Madeleine described how the documents seemed to “present being trans as a bad outcome” or as a “problem to be fixed”.
She said the guidance, including the idea that GPs should “discourage social transition outside of exceptional circumstances”, is “reminiscent of the language that was used to suppress young gay people under Section 28“.
“If these specifications do come into use we risk a situation where an NHS service intervenes in personal choices like name and gender presentation, a situation that would be uncomfortably close to conversion practices,” she said.
However, research found an overwhelming majority of children who socially transition still identify as trans years later, debunking claims that being trans is a “phase’.
Mermaids denounced the NHS England guidelines saying the young people and families that the trans youth charity works with will show “time and time again that trans people know who they are, they just need to be listened to”.

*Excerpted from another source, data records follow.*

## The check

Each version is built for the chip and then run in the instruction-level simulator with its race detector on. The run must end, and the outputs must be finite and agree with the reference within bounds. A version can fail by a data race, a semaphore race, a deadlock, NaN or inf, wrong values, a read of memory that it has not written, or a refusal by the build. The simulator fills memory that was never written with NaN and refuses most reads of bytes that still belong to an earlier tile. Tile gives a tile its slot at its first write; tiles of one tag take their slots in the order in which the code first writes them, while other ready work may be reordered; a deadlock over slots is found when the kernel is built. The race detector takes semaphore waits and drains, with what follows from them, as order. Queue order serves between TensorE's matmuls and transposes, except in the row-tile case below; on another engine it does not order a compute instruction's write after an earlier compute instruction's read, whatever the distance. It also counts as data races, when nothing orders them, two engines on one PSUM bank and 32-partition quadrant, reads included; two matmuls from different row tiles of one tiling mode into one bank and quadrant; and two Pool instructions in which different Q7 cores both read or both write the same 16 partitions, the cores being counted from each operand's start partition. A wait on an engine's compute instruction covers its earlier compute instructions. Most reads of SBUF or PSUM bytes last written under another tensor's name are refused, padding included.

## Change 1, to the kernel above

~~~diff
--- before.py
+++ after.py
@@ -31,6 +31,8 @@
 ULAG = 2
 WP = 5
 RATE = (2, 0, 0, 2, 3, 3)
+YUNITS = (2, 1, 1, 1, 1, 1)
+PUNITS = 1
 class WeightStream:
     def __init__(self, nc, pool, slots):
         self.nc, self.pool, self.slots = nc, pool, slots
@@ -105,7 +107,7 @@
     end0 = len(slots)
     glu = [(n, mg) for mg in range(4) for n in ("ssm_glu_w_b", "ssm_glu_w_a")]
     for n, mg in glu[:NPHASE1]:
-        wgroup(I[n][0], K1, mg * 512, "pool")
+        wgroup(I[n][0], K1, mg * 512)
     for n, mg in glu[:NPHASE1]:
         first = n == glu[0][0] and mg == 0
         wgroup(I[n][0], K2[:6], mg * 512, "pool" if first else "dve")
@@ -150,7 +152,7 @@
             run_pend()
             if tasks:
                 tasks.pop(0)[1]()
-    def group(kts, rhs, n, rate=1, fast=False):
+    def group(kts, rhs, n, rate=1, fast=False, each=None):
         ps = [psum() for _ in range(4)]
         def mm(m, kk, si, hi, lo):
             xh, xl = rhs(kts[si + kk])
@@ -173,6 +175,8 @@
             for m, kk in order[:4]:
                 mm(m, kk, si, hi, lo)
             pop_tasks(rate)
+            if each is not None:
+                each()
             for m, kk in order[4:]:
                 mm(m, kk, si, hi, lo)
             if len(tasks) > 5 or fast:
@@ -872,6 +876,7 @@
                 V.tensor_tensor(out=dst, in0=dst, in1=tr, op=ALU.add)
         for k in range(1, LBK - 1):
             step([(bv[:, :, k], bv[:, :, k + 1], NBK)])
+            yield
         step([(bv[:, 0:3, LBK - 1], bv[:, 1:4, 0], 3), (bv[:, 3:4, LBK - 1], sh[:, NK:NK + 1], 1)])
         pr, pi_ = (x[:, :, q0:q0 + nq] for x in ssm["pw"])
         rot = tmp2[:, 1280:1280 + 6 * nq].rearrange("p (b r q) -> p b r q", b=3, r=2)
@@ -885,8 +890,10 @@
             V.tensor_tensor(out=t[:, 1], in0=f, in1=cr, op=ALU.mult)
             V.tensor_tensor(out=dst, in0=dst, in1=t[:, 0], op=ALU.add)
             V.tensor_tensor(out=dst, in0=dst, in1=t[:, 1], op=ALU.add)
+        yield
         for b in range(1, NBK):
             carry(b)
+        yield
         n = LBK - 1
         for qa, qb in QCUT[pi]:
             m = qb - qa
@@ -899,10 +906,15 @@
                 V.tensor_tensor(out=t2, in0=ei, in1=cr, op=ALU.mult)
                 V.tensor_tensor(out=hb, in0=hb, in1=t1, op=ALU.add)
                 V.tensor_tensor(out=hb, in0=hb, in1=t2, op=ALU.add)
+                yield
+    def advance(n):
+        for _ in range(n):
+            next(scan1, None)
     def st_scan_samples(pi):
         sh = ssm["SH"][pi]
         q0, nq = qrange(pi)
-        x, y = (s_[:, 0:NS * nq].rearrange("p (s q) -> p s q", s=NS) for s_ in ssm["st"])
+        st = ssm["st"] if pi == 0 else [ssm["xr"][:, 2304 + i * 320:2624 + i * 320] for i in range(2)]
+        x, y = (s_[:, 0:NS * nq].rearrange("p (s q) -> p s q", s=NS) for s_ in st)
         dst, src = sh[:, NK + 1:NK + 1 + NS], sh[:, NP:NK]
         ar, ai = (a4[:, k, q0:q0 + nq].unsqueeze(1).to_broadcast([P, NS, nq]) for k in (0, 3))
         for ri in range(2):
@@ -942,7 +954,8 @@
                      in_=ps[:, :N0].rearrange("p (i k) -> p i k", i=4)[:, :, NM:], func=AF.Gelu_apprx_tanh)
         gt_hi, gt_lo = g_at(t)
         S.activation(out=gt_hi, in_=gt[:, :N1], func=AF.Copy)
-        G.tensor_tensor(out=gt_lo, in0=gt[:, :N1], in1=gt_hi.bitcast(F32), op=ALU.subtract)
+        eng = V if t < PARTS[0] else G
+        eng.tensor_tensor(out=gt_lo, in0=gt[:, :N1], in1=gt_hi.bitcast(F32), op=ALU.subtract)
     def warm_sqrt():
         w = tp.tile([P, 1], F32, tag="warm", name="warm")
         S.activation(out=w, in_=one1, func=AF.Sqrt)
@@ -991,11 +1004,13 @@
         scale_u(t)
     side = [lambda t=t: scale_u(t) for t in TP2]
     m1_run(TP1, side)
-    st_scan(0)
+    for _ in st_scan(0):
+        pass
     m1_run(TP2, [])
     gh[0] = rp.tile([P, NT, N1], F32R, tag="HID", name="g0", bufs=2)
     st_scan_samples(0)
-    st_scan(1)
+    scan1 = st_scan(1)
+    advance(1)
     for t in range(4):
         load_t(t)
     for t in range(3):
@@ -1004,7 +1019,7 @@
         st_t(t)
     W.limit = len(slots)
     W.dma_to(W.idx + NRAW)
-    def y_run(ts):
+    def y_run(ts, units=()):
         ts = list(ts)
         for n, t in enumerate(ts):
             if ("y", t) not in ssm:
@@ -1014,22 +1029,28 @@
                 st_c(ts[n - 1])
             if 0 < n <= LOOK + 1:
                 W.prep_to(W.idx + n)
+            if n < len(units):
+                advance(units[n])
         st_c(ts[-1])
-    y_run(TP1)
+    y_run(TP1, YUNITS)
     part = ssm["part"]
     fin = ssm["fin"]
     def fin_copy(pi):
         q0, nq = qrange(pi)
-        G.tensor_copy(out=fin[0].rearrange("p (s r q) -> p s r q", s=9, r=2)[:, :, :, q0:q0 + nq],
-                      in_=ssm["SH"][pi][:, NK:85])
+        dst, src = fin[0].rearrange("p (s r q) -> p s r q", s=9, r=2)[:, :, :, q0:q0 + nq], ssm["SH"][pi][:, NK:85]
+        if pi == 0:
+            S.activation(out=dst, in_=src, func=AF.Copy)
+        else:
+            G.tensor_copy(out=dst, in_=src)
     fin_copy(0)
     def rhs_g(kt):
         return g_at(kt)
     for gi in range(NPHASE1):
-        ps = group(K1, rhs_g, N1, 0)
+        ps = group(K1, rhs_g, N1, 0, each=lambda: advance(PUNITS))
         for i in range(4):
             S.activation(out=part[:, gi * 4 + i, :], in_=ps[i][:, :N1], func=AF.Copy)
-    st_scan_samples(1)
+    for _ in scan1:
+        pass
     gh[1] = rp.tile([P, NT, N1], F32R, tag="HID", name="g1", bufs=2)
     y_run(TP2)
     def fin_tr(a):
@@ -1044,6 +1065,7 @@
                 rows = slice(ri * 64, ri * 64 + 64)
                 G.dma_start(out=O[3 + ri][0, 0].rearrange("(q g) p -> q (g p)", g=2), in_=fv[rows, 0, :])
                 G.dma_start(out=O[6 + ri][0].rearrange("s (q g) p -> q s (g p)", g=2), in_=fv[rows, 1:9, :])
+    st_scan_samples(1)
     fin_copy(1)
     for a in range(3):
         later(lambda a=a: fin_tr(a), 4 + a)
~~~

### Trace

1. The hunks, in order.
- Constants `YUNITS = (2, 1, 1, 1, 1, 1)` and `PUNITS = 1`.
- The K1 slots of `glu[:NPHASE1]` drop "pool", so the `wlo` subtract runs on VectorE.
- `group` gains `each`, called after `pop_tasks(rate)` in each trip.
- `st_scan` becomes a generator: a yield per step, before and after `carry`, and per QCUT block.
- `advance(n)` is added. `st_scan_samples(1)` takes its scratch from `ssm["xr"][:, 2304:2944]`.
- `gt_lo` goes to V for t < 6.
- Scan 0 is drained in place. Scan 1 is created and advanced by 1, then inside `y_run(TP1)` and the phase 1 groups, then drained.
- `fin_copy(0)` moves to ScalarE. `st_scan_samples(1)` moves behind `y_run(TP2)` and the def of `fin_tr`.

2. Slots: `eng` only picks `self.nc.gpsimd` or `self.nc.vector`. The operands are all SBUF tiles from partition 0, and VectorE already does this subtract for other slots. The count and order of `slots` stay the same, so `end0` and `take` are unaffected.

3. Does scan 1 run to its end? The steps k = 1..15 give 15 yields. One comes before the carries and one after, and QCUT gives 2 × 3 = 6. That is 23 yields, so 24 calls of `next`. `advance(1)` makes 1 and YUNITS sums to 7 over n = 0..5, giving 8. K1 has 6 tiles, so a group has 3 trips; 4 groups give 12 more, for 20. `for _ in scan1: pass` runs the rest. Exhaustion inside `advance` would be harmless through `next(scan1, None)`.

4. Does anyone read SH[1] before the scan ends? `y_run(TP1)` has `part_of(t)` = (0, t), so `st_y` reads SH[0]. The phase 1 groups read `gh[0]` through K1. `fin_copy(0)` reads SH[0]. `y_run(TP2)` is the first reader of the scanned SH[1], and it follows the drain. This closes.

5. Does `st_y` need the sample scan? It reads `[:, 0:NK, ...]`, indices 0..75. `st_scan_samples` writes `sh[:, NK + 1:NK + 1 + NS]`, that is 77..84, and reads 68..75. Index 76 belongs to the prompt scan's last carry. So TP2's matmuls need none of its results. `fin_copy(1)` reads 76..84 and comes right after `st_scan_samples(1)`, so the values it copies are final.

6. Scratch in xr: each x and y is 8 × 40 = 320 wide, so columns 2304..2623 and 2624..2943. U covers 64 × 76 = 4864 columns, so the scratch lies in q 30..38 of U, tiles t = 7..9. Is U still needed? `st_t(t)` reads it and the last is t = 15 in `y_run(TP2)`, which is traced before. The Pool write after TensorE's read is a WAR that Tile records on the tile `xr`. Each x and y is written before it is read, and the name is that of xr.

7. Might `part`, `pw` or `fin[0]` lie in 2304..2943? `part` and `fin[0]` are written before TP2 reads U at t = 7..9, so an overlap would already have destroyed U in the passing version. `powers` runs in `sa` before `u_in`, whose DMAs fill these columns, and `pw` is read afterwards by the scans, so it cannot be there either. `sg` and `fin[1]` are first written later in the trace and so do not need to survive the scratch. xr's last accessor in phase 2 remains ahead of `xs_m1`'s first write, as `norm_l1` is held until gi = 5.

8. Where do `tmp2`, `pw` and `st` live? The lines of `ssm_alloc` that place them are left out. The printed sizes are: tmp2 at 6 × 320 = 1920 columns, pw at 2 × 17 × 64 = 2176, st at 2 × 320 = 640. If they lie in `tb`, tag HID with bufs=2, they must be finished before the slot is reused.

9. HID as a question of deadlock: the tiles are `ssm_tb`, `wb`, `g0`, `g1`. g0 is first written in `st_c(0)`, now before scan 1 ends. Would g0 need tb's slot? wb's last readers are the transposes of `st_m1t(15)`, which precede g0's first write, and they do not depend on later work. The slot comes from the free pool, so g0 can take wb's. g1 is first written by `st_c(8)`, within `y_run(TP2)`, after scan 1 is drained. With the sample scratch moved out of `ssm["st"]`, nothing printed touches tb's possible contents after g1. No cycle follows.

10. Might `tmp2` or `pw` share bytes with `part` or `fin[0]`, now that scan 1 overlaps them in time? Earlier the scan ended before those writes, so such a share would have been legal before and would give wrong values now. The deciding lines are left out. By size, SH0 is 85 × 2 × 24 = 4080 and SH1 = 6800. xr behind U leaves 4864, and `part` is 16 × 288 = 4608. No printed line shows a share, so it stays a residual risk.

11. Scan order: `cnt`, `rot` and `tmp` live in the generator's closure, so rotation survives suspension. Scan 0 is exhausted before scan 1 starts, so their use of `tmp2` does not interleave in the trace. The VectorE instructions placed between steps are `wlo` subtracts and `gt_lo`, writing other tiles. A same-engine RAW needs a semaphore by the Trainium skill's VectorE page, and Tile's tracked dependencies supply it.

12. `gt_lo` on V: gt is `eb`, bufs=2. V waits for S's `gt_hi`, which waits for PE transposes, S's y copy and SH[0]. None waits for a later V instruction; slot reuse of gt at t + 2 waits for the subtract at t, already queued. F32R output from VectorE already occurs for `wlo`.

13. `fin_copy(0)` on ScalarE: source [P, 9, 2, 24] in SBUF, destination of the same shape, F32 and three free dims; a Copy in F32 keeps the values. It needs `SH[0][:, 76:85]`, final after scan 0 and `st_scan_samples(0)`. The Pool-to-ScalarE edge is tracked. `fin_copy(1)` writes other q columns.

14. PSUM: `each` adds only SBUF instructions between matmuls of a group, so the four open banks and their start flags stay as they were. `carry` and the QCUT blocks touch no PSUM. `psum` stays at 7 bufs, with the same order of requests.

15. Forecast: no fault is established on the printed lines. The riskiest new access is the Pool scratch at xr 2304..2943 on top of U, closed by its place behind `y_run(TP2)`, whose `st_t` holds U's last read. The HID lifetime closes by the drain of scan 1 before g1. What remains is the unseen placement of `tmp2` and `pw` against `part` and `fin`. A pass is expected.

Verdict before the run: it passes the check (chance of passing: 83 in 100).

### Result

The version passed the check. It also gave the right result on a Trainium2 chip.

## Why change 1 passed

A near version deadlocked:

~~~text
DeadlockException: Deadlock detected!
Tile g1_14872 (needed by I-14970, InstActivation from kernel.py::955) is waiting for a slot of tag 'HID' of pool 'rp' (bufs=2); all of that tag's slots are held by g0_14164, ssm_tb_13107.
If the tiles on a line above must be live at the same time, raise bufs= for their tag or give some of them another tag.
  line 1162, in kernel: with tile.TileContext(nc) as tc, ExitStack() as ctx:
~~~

Irish campaigner Fiona Pettit O’Leary wrote on Twitter that she spoke to an NHS spokesperson about the articles and was told that the English health body had “been misquoted”. She also posted an audio recording from a phone call with a spokesperson in which she discussed The Telegraph article’s headline.
O’Leary directly asked the person on the call if NHS England did indeed say that. To which, the person on the phone call responded: “No.”
I recorded phone call with #NHS @NHSEngland spokesperson/press office. Listen to part of call admitting they were misquoted by @Telegraph @haylesdixon
This is disgraceful, harms the #Trans community. #TransRightsAreHumanRights
Listen to James below ?https://t.co/HXBadbXqma
— Fiona Pettit O’Leary ?️⚧️ (@fionapettit71) October 24, 2022
She told PinkNews that NHS England has not yet responded to her requests that they issue a public statement addressing the disinformation spread by such headlines.
O’Leary said NHS England remaining silent and “sticking their head in the sand” on such an issue directly hurts trans youth and their families negatively impacted by such hateful rhetoric.
Research by the Trevor Project – a suicide prevention and crisis intervention charity for LGBTQ+ young people – found trans and non-binary youth are at a heightened risk of attempting suicide than their cisgender queer peers.
The study of more than 33,000 LGBTQ+ youth highlighted the power that supporting and affirming a young person’s identity can have on their lives. The survey found that queer young people who felt high social support from loved ones reported attempting suicide at less than half the rate of those who felt low or moderate social support.
LGBTQ+ youth reported that the five most common ways they felt supported by their parents were: welcoming their LGBTQ friends or partners, being talked to “respectfully” about their identity, using the correct name and pronouns, supporting their gender expression and educating themselves about LGBTQ+ issues.